If you build a solid foundation, you can build anything you like on top of it, anything.
I hope you get the gift of sobriety. I had a chill when I heard that only 3% of Alcoholics make it to A.A and only 1% of them stay sober! oh +*/- I thought! but dont dispair! this is a drastically simple program you just need to follow a few simple steps. 90 meetings in 90 days and get phone numbers, above all else, enjoy it! when I first got sober, I was £300 up immediatly because I had no booze to pay for, I went shopping, got a game boy and all other +/*- that big kids like! got a guitar cd player all sorts. there was a time where I sold ALL my things at 1/10th of its value just to get a drink
Francesco hit it on the head. Booze is a liar and a thief. It will be your best friend for all (and I do mean ALL) of your money. It will promise you greatness and wealth, but always leaves you broken, shamed and broke.

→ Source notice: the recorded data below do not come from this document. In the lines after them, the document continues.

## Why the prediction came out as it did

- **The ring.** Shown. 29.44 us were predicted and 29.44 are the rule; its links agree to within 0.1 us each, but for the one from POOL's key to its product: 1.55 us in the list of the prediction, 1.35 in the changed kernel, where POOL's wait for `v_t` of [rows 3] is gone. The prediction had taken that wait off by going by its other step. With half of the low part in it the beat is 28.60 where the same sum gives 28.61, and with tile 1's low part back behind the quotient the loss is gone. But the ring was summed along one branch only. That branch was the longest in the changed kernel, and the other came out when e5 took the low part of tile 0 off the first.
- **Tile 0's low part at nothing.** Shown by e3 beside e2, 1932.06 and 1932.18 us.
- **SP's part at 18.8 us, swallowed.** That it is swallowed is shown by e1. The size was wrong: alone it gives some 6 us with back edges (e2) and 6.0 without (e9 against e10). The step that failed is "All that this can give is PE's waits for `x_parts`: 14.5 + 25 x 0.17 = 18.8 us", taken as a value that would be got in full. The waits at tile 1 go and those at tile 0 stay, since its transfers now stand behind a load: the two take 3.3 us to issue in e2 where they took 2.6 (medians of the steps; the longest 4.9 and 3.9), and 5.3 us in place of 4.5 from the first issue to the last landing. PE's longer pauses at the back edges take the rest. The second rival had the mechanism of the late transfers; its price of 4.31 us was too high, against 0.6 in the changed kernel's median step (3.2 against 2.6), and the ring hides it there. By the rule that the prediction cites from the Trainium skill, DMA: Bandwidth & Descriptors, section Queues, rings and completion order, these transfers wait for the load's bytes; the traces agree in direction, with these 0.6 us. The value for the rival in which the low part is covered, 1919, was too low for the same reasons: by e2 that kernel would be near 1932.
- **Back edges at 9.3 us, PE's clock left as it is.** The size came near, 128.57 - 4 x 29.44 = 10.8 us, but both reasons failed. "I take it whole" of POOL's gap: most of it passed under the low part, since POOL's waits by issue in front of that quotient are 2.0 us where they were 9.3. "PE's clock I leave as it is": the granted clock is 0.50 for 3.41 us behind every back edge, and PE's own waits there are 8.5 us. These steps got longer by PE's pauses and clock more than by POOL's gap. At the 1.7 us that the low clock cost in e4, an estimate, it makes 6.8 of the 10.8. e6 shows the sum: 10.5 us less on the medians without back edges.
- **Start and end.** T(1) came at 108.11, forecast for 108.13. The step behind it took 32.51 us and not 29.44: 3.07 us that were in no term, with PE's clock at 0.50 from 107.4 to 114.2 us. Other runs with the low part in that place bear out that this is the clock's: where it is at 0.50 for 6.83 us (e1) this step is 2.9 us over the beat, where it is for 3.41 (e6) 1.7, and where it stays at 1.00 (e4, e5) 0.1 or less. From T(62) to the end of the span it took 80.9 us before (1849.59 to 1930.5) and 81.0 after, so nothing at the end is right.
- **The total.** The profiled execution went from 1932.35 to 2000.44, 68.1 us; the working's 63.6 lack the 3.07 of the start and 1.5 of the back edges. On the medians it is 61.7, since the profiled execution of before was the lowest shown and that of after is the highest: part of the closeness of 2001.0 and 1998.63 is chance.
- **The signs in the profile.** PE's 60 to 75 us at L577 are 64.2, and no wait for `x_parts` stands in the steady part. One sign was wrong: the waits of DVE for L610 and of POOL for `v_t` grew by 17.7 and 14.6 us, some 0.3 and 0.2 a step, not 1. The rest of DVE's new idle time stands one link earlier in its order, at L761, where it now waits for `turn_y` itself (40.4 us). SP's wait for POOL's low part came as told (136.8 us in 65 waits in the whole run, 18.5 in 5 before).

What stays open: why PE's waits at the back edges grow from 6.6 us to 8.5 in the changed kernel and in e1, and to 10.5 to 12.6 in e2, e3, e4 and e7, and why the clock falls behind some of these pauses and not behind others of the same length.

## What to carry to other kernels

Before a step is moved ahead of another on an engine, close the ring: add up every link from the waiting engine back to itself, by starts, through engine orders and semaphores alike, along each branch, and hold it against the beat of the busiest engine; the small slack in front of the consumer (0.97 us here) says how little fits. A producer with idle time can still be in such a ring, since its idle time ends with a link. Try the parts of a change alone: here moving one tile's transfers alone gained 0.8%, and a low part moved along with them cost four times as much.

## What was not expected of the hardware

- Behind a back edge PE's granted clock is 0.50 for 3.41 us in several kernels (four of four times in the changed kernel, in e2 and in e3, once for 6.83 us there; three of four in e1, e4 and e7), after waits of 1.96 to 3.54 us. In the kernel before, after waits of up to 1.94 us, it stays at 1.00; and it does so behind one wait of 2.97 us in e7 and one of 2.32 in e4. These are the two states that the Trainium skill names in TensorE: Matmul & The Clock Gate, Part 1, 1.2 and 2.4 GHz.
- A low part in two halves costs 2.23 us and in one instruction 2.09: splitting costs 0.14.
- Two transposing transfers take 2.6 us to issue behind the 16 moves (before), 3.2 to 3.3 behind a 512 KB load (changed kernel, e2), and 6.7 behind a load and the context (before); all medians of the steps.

I did a calculation once to figure how much money I spent on booze over 30 years, and what I might have, if I had put every penny wasted instead in a modest savings account.
My best estimate, with varying bank interest rates over that period time, and with my average consumption multiplied by the average inflation in booze prices over that same time, is that I would have over US$500,000 by now. (Something for you folks 20 to 30 years younger than me to ponder, eh?) Instead, I benefited a lot of bar, pub and off-sale owners with that money. I not only don't have half a million + dollars, but I also can look forward to extra medical expenses in my later years due to my dumb-ass neglect of my health over those years.
Please remember this post my young friends. and use it as incentive the next time the craving comes singing it's sweet promises of drunken bliss. It is a deceitful, thieving, cheating pretender that only wants your money and your life.
-- Edited by Sick of being sick at 20:57, 2006-04-05
"Please remember this post my young friends. and use it as incentive the next time the craving comes singing it's sweet promises of drunken bliss. It is a deceitful, thieving, cheating pretender that only wants your money and your life." yep.. put that up on the refridgerator. And we were so gullible at a young age too,,, and because it is cunning, and baffling,,, it was many years and a lot of damage later before we realized it.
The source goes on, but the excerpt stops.